Protein extracts from retinas were prepared in JEB as described above. Protein concentrations were determined by the Bradford (Bio-Rad, Hercules, USA) assay. Twenty μg total protein were resolved on 10% SDS-polacrylamide gels and blotted onto nitrocellulose membrane with standard methods. Total JNK/SAPK or active (phosphorylated) JNK/SAPK were detected using specific antibodies (#9251 for p-JNK/SAPK; #9252 for total JNK/SAPK; antibodies from New England Bioloabs, Beverly, MA, USA). Detection was with a secondary, HRP-conjugated antibody against rabbit IgG (#sc-2004; SantaCruz Biotechnology, Santa Cruz, USA) and proteins visualized using the Renaissance Western Blot Detection Kit (PerkinElmer Life Sciences, Emeryville, USA). As controls served cell homogenates from untreated and UV-treated 293 cells from human kidney (#9253; New England Biolabs, Beverly, USA).

Electrophoretic mobility shift assay (EMSA)

Nuclear extracts were prepared as described previously.18 Briefly, one retina was homogenized in 400 μl of 10 mM HEPES-KOH pH 7.9, 1 mM β-mercapto-ethanol, 1 mM DTT in the presence of protease inhibitors. After incubation on ice for 10 min the homogenate was vortexed for 10 s and centrifuged. The pellet was resuspended in 50 μl of 20 mM HEPES-KOH pH7.9, 25% glycerol, 420 mM NaCl, 1.5 mM MgCl2, 0.2 mM EDTA, 1 mM β-mercapto-ethanol, 1 mM DTT in the presence of protease inhibitors and incubated on ice for 10 min. Cellular debris was removed by centrifugation at 23 000×g for 30 min at 4°C. Protein concentrations were determined using the Bradford protein assay (Bio-Rad, Hercules, USA) with BSA as standard.
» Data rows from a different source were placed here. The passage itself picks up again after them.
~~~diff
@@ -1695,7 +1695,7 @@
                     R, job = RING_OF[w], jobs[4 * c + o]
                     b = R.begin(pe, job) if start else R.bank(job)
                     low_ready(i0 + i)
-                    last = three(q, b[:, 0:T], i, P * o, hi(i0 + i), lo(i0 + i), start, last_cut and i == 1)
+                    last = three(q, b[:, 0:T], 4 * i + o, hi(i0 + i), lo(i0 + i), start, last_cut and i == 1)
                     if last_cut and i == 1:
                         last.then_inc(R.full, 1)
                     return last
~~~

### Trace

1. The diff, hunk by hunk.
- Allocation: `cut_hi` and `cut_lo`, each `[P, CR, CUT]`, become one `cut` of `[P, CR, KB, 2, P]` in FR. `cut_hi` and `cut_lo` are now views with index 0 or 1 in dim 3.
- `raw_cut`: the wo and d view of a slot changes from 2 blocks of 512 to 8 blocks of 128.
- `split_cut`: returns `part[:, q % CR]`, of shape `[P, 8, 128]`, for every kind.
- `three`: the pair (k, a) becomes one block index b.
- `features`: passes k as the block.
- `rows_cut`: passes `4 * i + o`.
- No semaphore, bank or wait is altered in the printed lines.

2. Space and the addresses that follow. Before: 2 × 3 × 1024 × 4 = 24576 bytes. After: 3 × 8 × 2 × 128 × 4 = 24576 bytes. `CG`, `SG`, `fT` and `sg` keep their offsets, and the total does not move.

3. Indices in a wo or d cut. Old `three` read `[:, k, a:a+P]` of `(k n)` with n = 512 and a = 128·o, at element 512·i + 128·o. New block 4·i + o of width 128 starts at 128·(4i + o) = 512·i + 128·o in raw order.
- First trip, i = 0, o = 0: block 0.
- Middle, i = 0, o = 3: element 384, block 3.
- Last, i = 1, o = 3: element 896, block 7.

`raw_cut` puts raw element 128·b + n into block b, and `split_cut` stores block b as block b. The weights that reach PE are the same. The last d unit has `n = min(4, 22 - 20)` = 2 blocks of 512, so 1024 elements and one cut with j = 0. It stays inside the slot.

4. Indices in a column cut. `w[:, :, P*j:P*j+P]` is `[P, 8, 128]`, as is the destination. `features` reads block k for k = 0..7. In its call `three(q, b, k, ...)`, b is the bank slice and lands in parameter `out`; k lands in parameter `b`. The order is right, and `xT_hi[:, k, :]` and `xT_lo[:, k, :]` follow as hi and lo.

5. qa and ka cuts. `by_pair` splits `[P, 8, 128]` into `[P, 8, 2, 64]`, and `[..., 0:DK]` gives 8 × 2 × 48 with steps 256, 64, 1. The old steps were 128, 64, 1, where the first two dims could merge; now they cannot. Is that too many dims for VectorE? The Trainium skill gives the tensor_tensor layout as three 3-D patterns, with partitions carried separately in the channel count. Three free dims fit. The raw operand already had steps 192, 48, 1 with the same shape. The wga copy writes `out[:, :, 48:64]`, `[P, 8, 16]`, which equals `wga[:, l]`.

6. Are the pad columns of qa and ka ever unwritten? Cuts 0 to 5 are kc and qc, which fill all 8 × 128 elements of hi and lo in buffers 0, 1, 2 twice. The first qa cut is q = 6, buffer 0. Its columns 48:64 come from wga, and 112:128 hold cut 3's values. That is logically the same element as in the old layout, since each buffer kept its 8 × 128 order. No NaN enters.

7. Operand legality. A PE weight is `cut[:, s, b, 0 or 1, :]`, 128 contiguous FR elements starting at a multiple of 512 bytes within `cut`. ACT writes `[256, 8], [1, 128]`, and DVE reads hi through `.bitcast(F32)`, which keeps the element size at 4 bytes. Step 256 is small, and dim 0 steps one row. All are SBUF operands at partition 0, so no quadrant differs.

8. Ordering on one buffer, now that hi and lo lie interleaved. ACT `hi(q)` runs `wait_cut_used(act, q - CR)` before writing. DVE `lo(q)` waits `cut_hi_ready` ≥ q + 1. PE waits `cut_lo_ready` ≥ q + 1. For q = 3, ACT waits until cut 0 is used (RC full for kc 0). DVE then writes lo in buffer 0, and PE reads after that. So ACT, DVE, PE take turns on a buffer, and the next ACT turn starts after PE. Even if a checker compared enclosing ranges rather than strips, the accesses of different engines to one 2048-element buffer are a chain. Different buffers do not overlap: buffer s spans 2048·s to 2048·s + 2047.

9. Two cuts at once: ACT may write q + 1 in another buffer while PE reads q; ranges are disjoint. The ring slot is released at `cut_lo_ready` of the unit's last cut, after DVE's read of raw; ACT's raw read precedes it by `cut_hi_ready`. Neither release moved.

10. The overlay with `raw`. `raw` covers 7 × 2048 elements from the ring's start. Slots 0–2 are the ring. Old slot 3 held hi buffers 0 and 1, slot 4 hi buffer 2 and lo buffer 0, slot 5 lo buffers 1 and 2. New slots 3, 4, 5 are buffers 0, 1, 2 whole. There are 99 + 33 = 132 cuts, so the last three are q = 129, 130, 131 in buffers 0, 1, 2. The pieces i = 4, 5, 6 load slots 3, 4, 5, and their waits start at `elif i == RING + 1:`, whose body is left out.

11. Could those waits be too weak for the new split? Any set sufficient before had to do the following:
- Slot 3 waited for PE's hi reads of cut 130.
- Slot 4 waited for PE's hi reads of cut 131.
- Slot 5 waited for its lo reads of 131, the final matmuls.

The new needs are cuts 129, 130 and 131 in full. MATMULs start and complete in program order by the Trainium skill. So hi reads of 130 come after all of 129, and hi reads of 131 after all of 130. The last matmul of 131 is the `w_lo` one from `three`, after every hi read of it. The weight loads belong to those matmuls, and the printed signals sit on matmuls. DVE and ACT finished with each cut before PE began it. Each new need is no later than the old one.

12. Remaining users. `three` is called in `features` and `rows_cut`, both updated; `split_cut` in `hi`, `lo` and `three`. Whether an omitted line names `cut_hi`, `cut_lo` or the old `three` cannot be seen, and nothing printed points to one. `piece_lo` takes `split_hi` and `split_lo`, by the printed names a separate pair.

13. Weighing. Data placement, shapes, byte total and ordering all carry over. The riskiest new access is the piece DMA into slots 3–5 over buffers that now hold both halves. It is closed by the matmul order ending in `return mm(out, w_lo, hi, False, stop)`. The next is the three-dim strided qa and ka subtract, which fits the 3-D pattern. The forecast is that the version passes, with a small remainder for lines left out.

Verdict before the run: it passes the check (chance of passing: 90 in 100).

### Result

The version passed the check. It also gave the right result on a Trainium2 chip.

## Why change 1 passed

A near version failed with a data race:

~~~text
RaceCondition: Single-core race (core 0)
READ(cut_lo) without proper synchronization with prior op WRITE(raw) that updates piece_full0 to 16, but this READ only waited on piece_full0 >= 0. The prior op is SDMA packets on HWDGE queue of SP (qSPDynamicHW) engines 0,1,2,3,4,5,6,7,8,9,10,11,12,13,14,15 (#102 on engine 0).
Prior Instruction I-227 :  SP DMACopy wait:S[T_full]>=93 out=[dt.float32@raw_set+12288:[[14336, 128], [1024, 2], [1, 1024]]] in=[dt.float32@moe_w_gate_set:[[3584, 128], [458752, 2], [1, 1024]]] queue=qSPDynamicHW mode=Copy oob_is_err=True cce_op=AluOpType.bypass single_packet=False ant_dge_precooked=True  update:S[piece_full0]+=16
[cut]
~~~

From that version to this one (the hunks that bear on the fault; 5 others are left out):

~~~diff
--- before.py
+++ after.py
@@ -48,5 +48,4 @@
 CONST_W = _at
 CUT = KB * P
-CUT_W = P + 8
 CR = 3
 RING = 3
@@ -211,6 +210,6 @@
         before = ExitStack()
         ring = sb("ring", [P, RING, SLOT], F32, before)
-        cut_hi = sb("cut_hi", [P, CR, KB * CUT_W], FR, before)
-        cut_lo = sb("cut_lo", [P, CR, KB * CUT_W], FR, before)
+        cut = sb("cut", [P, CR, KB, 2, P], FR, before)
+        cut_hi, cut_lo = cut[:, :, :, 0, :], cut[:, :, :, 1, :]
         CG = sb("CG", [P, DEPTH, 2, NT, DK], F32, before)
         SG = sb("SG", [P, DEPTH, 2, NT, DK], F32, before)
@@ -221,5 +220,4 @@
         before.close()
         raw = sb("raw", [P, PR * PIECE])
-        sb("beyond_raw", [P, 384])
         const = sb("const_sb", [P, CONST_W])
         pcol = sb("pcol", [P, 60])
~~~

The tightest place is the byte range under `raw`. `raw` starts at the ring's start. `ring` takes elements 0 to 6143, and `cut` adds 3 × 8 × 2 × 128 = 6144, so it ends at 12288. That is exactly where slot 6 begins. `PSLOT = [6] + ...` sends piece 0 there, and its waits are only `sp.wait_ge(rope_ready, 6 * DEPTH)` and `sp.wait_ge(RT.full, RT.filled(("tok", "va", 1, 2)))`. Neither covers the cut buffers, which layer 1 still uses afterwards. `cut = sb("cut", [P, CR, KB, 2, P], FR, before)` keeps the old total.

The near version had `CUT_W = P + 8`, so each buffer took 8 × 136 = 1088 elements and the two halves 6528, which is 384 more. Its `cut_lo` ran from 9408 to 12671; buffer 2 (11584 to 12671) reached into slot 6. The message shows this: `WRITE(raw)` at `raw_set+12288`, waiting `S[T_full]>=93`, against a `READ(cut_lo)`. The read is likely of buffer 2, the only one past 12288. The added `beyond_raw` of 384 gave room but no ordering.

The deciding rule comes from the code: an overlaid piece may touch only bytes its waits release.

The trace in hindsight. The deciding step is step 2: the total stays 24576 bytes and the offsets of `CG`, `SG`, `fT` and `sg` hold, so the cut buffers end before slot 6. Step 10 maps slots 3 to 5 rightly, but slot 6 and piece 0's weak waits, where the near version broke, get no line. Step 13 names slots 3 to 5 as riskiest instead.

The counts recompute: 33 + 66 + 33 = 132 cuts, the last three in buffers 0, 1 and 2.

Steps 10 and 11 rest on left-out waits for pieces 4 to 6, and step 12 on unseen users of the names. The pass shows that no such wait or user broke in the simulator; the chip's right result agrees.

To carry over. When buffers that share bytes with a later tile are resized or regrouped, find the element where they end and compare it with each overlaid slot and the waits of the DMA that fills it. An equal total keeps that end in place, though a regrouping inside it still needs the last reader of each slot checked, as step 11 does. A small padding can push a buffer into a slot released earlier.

EMSAs were performed as described previously.55 Briefly, two oligonucleotides were annealed to form a double stranded DNA coding for an AP-1 specific (5′-AAG CAT GAG TCA GAC AC-3′) DNA binding sequence (TPA response element, TRE). The annealed oligos were end-labeled using polynucleotide kinase (Boehringer Mannheim, Germany) and γ[32P]ATP (Hartmann Analytic GmbH, Braunschweig, Germany). For EMSA, 2–5 μg (5 μl) protein of nuclear extract were incubated on ice for 20 min with 19 μl of 5 mM MgCl2, 0.1 mM EDTA, 0.75 mM DTT, 7.5% glycerol, 0.05% NP-40 containing 24 μg BSA and 2 μg poly d (I-C) (Boehringer Mannheim, Germany). Radiolabeled oligonucleotide (1 μl) was added and incubation was continued for another 20 min. Where appropriate, 3 μl antibodies (α-c-Fos: sc052; α-c-Jun: sc045; α-JunD: sc074; α-JunB: sc046; α-EPO (unrelated antibody): sc7956; all antibodies from Santa Cruz Biotechnology, Santa Cruz, USA) were added and incubation continued for 50 min on ice. Protein/DNA complexes were resolved at 150 V on a 6% native polyacrylamide gel using 0.25 ×TBE as running buffer and visualized on X-ray film.